No one can object to good, healthy sportsmen (and, presumably, sportswomen). But one needed to blow the whistle when an oarsman was automatically admitted to the Oxbridge college. I narrowly survived an admissions policy which, according to mythology, involved not an exam paper but a rugby ball chucked at the applicant by the Senior Tutor; if you caught it, you got a place - and a scholarship if you drop-kicked it into the wastepaper basket.

The author mentions that in the first half of this century an Oxbridge Blue could walk into a good job in the Empire. The Anglo-Egyptian Sudan was referred to as "a country of Blacks ruled by Blues." This does not seem to bother him particularly.
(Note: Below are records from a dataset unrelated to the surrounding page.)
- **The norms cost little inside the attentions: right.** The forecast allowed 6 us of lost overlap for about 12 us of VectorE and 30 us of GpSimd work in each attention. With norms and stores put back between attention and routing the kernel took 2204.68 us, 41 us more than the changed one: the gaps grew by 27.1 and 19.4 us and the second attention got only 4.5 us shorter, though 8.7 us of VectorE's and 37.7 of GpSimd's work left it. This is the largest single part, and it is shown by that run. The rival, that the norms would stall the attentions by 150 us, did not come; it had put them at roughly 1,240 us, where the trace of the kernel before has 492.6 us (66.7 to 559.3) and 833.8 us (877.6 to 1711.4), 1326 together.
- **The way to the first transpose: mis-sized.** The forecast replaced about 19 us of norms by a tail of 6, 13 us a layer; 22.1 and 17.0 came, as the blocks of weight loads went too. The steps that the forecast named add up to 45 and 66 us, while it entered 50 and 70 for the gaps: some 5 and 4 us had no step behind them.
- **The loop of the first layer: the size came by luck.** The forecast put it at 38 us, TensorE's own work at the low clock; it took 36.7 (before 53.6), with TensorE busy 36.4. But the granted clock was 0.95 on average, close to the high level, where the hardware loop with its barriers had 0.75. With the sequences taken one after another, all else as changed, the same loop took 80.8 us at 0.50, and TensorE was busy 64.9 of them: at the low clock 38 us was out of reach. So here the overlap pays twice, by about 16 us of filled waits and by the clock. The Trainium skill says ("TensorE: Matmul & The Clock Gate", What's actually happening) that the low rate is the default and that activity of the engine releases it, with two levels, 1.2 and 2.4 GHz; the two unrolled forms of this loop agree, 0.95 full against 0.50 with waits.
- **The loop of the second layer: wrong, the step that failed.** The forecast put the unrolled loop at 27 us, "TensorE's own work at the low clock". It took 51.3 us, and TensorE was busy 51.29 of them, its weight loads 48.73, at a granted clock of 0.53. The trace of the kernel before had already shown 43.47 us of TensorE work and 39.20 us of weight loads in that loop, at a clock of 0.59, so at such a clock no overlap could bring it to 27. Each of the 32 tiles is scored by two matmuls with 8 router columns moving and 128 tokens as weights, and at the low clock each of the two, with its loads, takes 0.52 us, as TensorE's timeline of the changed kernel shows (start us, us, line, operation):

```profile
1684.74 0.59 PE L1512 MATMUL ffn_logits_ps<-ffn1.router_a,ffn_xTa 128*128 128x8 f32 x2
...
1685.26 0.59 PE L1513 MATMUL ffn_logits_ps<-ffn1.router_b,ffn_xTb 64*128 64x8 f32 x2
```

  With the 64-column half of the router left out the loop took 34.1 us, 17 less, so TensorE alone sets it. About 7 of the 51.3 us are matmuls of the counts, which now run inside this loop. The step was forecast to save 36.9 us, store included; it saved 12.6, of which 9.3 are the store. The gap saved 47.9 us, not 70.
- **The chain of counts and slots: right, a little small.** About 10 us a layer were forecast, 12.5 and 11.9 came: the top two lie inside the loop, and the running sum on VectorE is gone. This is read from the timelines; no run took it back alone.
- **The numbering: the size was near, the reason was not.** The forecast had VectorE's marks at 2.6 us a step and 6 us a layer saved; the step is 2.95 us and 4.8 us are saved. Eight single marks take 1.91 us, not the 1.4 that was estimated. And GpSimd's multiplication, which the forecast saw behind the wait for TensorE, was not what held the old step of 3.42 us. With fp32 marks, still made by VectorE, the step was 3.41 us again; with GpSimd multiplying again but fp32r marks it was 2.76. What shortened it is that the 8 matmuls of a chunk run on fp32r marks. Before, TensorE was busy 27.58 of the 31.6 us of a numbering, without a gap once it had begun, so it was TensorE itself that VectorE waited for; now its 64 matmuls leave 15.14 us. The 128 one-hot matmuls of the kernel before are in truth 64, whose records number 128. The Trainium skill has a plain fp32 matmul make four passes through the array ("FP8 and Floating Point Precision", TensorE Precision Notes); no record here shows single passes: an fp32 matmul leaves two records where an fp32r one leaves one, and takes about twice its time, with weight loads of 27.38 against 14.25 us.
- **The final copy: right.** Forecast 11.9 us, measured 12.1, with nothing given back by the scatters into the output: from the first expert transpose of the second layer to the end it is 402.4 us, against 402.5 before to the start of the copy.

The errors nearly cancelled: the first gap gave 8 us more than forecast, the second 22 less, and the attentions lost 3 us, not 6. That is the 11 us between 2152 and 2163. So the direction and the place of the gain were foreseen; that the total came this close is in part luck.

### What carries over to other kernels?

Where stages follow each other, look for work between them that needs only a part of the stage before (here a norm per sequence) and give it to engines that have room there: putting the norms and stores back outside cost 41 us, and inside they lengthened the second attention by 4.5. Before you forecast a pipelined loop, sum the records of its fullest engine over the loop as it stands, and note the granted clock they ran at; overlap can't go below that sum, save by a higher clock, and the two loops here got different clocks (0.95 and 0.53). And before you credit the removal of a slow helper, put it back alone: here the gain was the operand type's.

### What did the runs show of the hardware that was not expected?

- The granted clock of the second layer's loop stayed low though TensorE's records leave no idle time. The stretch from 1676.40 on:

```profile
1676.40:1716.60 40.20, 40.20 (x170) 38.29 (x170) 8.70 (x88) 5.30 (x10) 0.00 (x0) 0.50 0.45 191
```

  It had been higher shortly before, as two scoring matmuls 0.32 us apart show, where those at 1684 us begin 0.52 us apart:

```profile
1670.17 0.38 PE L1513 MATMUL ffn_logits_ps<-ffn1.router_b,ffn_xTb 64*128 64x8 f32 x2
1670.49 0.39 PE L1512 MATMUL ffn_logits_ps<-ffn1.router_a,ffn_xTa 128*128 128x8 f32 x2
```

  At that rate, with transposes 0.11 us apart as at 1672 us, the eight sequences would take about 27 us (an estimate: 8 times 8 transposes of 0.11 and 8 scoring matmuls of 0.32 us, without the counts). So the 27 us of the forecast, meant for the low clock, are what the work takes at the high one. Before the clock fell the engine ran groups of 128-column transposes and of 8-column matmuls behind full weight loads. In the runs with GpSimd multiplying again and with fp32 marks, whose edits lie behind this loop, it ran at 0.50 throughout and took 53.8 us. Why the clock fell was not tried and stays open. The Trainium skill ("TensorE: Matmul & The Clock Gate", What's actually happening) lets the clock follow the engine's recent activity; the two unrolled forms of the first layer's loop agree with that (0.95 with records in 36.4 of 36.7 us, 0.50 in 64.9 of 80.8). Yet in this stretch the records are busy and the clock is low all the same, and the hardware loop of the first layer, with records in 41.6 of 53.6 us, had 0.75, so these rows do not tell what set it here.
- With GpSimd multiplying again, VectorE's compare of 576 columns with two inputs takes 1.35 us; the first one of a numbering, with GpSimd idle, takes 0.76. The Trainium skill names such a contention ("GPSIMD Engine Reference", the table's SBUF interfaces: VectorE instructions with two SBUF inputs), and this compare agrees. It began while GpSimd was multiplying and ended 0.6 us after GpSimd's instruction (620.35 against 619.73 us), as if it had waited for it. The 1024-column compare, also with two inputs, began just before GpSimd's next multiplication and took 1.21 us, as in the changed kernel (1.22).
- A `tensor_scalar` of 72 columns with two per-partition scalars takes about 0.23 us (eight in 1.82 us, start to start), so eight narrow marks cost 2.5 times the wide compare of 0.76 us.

He might question the justice of the arrangement if he imagined a world in which the cricket boot was on the other foot: Britain as a subservient nation of the Egyptian Empire and the Radley region governed by a Sudanese opening batsman.

Yet Manly and Muscular Diversions is more than an Old Boys magazine writ large. It traces the teachers' attitude to sport over the centuries, from veto to reluctant acceptance, to adoption as a crucial part of the curriculum. It delves back into the dim past when the world had to muddle along without the leadership of the public schools. A statute of Henry V inflicted a swingeing fourpenny fine on anyone playing footer instead of practising the archery skills, which would - a moot point, I should have thought - inflict more damage on the hostile French.

There is some interesting raw material here. Unfortunately Mr Money has dribbled around with it, his scrum has collapsed and the ball has trickled into touch. What the subject now needs is an author who can pick up his fascinating research and charge across the line. Preferably someone who gets out of bounds more and is aware of the world that lies beyond the beaks' common room. For a start, the passages quoted here would gain from severe pruning. Some amount to little more than "Eton rowed manfully", writ long. The illustrations, though, have a charm of their own. My favourite shows an Eton-Radley match in a sport which, since no teams are actually visible, can only be guessed at. The line drawing shows merely the spectators. These reveal, by their wild enthusiasm, that someone must be in some sort of pain.